I have had major drama in my life since Sunday... Can I get it off my chest???
We were supposed to go out of town from Sunday to Wednesady (Z, J, DH and I), Crystal was supposed to stay here with my sister Lupe so she could go to school. Well I should have known the trip was doomed on Sunday afternoon when we were on the road and my sister called to report that Crystal had fallen down the stairs at her apartment!
(Luckily she was OK, and it was an accident... but still...) Then I forgot to tell L to attach a note to C's backpack with her new cell phone number on it so the school could get a hold of her if need be... But I thought "Oh, it's only one day, I'll make sure she sends it tomorrow" and all day I had a feeling in the back of my mind that I should call the school and give them the number JUST IN CASE. And, you guessed it, they had been trying to get a hold of all of us all day because Crystal was sick. The principal of the school even drove over to my house!!! They ended up calling the freakin' paramedics who took Crystal to the hospital because she was too sick to stay at school and no one could get a hold of my sister... So, someone finally got a hold of me on my cell and I rushed back home as soon as I heard that all of this was going on. THEN I find out that the school called Child Protective Services on me because they feel that my sister is irresponsible and doesn't take good enough care of Crystal when we are out of town, and they were concerned that they couldn't get a hold of anyone in an "emergency". And, according to them, Crystal was sent to school filthy, with no glasses on, oxygen on the wrong liter flow, smelling of urine, with boogers on her face and generally just a mess. My sister's story is that she woke up 15 minutes before the bus got here and she had to get Crystal ready in a rush, and didn't realize that she was too sick to go to school. So now I have a flippin' CPS investigation on my foster care file forever!!!
I am so confused, hurt, sad, mad, angry, embarrassed, and just plain anxious about everything. I have a heavy feeling in my head and I just don't know which emotion to let go of first to feel better. I haven't sat down and talked with my sister yet, mostly because I don't even know what to say or where to start. So, please pray for me and my family. We need prayers that CPS won't do any further investigating, that the school doesn't hold a grudge, that my licensing agency won't be mad at me forever, that my anxiety will go away, and that I don't kill my sister today when I am forced to sit with her at the Thanksgiving table.

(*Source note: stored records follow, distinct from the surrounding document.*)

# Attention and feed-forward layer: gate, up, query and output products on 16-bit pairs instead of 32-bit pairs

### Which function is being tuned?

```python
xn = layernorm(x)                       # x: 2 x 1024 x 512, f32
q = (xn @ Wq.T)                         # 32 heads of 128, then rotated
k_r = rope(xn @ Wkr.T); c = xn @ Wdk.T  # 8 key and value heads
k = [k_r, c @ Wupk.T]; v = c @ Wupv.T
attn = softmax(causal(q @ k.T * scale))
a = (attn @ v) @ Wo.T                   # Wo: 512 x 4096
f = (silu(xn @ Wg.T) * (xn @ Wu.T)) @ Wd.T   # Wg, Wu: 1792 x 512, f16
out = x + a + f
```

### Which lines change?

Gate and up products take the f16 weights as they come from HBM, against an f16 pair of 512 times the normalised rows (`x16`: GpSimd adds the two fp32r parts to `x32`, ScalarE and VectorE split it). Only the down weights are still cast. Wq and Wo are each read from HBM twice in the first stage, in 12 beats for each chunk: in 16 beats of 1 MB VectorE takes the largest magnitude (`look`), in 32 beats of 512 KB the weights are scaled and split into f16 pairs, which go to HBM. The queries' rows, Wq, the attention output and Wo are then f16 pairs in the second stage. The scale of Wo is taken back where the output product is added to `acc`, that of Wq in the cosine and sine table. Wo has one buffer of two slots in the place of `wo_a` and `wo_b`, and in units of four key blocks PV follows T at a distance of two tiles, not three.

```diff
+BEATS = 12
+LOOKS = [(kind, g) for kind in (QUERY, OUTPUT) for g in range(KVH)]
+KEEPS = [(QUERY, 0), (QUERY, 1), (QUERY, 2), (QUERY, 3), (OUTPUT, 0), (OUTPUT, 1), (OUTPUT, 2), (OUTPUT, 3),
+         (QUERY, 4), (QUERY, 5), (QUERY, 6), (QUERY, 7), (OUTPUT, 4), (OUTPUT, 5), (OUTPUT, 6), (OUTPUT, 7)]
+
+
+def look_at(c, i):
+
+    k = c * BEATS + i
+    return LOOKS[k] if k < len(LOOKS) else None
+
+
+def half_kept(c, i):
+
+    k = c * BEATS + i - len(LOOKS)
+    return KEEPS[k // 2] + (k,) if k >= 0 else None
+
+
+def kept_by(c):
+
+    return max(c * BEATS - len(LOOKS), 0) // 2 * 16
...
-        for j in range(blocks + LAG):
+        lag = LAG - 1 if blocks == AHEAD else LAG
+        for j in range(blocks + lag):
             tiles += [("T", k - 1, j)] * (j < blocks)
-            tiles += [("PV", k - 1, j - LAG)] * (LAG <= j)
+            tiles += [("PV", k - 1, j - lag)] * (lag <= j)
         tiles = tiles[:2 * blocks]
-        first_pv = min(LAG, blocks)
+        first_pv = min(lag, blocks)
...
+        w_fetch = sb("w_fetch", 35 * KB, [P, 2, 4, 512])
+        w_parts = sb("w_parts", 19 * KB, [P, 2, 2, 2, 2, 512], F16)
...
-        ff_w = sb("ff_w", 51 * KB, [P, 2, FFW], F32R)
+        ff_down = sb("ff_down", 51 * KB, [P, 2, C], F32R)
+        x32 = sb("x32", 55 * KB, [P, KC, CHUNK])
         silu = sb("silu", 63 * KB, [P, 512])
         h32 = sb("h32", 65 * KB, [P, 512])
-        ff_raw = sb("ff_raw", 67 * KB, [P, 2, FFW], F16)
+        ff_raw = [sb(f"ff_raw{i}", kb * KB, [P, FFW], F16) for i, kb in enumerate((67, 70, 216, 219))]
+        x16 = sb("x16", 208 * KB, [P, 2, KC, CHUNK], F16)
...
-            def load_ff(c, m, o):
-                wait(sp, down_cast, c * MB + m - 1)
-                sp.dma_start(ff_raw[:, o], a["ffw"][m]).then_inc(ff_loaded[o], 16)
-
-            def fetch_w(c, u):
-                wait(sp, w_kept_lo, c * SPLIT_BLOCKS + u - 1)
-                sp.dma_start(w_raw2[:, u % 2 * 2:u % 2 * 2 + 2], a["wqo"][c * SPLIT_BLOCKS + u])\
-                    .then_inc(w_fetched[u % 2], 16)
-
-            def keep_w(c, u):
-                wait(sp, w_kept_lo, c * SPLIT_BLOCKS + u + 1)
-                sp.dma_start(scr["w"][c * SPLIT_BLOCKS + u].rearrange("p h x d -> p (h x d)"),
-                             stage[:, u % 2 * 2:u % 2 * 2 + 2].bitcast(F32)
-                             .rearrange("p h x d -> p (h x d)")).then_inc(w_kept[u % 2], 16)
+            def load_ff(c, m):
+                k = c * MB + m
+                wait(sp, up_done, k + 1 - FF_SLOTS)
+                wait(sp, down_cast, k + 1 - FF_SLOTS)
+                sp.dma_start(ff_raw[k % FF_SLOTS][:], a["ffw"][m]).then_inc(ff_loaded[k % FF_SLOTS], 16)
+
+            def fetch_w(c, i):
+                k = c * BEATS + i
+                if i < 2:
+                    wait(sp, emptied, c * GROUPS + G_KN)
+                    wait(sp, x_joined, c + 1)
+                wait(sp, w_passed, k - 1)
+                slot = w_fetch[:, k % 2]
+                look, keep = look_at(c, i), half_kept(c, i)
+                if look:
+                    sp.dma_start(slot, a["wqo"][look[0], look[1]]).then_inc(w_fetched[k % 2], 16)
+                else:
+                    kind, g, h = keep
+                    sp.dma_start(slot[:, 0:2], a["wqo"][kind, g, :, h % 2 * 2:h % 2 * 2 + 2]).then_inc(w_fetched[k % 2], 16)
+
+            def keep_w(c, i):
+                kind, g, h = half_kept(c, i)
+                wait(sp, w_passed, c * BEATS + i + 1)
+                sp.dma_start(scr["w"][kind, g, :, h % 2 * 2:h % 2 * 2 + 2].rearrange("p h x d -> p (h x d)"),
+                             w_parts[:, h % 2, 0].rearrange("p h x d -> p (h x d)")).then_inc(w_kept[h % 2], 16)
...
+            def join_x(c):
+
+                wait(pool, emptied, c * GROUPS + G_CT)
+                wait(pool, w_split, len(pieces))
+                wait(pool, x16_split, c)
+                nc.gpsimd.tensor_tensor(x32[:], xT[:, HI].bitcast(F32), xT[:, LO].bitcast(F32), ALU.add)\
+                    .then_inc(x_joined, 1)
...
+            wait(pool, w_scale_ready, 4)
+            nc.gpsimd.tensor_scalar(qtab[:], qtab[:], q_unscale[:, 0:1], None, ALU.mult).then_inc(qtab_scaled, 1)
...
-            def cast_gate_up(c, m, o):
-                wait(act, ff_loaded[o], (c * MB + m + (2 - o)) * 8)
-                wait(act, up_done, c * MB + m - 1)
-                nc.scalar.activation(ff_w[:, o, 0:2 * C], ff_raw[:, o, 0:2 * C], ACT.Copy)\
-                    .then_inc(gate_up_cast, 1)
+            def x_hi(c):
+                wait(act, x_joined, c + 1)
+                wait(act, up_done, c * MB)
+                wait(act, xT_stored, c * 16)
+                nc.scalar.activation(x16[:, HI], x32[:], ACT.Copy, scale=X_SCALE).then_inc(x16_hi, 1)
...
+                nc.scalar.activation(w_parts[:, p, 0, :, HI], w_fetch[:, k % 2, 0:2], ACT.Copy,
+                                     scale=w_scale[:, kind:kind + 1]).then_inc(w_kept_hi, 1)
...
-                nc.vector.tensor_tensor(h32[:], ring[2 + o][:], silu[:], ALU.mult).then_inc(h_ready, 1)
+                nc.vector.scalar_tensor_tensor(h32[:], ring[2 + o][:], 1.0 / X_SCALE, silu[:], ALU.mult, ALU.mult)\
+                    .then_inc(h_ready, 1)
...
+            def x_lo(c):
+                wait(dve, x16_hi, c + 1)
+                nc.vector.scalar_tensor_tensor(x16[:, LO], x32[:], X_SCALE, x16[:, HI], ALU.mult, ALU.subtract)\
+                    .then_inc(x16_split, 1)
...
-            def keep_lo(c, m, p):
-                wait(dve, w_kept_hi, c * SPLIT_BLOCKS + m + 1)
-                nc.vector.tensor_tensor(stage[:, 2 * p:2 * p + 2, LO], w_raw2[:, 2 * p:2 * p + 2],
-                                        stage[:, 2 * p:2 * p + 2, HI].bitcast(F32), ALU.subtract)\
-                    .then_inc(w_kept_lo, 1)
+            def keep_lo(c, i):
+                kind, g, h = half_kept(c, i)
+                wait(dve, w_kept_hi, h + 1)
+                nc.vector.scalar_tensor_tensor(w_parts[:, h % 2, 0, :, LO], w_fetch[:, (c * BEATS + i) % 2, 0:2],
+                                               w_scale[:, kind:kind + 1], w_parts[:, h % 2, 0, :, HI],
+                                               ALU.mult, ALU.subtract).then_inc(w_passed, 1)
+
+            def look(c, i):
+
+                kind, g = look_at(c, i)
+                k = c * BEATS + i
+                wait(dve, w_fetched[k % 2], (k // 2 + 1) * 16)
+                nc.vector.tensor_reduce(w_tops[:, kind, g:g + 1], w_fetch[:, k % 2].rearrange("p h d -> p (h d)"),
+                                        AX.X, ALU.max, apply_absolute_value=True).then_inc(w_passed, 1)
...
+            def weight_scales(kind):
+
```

I know I shouldn't have left town without someone for the school to call in an emergency (my mom, dad, SIL and I were all out of town, and they had tried to get a hold of all of us...), so I did 'fess up to what *I* did irresponsibley. But it was only ONE day they were left without a contact number, and it just happened to be THE day there was a problem (of course). And it just happened to be on the day when Lupe woke up late and rushed Crystal out of the house. But that still doesn't excuse the fact that she sent her to school filthy, and was rude to the school and hospital staff when she finally got her butt to the hospital. Anyway... You get the idea. I am thoroughly pissed and wish that I could go back in time. CPS will be coming back at 8am on Tuesday to see Zachary, because I guess they have to see all the kids in the household before the investigation is closed. He fell down while we were out of town and his lip is red so I only hope they don't think I'm freakin' abusing him...
I made stuffed mushrooms, a tray of summer sausage and smoked cheeses and crackers, and a corn/black bean thingy for the Thanksgiving meal today. We're eating at my mom's. I bought three bottles of wine, so hopefully they can offer me some escape from reality...
I hope you all have a great day.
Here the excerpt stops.